See preview on Page 68
Publications:
Murry L. Salby’s research while affiliated with Macquarie University and other places
ML Salby at Scholar
PS Macquarie University blocked access by Murry Salby to his research materials.
See Salby’s rebuttal/history
The EGU abstract is not a peer reviewed publication. But more important, it doesn’t set out any such theory. What you have quoted is the entire publication. What does it mean?

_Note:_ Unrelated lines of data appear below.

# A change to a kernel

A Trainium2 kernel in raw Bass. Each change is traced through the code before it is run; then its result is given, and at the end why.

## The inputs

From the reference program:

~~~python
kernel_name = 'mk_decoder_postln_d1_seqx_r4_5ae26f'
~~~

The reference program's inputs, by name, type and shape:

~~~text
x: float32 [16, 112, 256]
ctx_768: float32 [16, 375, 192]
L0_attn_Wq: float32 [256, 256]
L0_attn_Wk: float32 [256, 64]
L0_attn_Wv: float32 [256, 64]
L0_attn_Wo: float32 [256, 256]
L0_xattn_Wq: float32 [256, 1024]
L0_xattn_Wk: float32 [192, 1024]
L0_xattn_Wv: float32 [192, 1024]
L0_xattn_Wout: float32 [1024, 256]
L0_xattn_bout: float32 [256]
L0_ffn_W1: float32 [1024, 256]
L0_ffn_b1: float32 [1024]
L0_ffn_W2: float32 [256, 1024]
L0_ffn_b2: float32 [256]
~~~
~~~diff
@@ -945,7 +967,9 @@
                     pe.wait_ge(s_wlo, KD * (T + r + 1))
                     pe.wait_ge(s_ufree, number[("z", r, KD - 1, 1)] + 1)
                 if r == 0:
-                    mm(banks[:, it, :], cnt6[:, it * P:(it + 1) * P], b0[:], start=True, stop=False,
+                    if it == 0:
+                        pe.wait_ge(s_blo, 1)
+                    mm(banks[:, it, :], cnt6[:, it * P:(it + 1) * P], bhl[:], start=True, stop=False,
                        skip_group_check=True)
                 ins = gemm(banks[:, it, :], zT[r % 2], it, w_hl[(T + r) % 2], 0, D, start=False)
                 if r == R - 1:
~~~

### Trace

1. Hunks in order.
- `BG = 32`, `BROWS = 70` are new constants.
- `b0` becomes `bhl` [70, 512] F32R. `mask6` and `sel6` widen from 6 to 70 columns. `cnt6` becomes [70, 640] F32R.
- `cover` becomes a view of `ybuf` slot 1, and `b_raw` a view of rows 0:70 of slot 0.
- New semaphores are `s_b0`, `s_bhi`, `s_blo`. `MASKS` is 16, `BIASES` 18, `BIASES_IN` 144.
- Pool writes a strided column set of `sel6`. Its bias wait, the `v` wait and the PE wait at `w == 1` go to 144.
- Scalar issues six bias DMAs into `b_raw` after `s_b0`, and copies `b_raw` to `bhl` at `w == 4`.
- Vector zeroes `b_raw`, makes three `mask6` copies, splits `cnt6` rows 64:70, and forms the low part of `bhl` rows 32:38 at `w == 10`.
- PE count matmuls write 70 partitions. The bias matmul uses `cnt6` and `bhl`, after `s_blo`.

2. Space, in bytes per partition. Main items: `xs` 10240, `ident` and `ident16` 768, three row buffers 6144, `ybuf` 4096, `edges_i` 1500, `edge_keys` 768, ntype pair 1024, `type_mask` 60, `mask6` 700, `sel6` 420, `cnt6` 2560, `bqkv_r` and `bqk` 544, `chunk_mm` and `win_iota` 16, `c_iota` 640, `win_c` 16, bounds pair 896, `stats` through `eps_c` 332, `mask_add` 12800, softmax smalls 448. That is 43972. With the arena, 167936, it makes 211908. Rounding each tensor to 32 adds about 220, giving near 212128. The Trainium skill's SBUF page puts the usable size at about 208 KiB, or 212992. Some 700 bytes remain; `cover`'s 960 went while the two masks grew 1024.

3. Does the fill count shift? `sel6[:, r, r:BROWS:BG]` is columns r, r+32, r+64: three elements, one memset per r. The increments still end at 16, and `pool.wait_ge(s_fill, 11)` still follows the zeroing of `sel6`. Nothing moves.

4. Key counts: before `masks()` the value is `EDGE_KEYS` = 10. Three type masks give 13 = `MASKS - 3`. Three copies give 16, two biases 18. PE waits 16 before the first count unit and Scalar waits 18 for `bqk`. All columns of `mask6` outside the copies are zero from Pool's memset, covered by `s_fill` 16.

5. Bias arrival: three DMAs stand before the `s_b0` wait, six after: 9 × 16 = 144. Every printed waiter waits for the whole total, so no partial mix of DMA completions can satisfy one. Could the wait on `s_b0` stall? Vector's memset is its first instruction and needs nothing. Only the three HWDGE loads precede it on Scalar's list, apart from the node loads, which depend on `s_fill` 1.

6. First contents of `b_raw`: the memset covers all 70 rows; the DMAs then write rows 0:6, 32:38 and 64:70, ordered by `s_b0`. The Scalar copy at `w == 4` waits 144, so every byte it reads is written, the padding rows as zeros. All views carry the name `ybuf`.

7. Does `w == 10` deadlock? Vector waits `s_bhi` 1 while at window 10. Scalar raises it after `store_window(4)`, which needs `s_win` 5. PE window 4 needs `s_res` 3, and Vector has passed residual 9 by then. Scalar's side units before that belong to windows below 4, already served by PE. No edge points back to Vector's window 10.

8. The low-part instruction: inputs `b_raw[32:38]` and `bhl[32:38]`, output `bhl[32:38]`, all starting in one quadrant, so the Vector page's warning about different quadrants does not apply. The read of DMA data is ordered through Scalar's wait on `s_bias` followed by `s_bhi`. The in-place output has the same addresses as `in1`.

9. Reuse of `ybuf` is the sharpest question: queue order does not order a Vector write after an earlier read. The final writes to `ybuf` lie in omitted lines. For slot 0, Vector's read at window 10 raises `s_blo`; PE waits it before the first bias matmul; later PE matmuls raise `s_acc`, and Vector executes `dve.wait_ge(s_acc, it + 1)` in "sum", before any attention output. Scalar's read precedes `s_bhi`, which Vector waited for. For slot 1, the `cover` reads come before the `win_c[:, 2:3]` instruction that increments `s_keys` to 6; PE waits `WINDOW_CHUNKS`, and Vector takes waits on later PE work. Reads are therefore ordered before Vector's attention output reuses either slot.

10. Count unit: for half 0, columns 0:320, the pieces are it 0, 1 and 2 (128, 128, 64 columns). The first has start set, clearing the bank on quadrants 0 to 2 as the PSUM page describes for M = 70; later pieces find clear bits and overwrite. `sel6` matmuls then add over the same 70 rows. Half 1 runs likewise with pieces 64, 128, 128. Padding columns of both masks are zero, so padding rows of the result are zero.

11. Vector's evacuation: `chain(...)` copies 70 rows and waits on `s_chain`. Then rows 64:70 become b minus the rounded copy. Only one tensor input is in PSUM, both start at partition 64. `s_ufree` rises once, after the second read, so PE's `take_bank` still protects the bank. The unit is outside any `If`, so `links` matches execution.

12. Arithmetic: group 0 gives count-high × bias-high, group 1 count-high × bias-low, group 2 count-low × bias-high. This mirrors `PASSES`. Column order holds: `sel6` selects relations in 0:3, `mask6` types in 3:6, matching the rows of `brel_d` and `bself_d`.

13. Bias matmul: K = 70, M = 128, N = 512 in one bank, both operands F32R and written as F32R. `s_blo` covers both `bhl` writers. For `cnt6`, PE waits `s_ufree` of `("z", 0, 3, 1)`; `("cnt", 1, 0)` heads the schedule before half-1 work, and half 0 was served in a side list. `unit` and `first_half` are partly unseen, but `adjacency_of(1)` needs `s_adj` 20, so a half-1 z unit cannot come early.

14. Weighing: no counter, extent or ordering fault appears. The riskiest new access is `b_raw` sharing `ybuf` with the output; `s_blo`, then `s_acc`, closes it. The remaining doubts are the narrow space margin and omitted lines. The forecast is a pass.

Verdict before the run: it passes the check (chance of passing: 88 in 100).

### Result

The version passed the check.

The textbook is also not peer-reviewed. But the section you refer to on p 68 does not expound any theory. It simply points to some past occasions where rise in temperature caused emission of CO2 (nothing new there). On the other hand, on p 21, it says:
“More recent records evidence a human contribution to the budget of CO2. Since
the dawn of the industrial era (late eighteenth-century), the combustion of fossil
fuel has steadily increased the rate at which carbon dioxide is introduced into the
atmosphere. Augmenting that source is biomass destruction, notably, in connection with the clearing of dense tropical rainforest for timber and agriculture. (This process
produces CO2 either directly, through burning of vegetation, or indirectly, through its
subsequent decomposition.) Interactions with the ocean and the biosphere make the
budget of CO2 complex. Nevertheless, the involvement of human activities is strongly
suggested by observed changes.”
Perfectly orthodox.
I do not see anything in your other lists that qualifies.
Salute!
C’mon, Nick!!!
So the holy gospel, true and true, unrefutable crapola by the brother-in-law crowd that depends on the same source of $$$ for their never-ending studies is our measure of merit? “peer review” is gonna be the end of “science” as we know it, and it all comes down to being published and then getting more of our tax $$$ or from a benefactor with an agenda.
How about looking/publishing actual data from anybody willing to go do the dirty work and then let we folks make up our minds?
Gums rants…
” is our measure of merit?”
It was the measure of merit quoted:
“Salby and others in a dozen different peer reviewed papers”
I just point out that it doesn’t meet it. In Salby’s case, he hasn’t even written a blog post.
Thanks David.
Best wishes, William Astley
Macquarie University apparently has still locked ALL 30 years of Salby’s research materials, books, data and computer, including what he brought from the USA. Any further update?
Nice try Nick. It’s not just Salby (whose research was confiscated by his Australian university).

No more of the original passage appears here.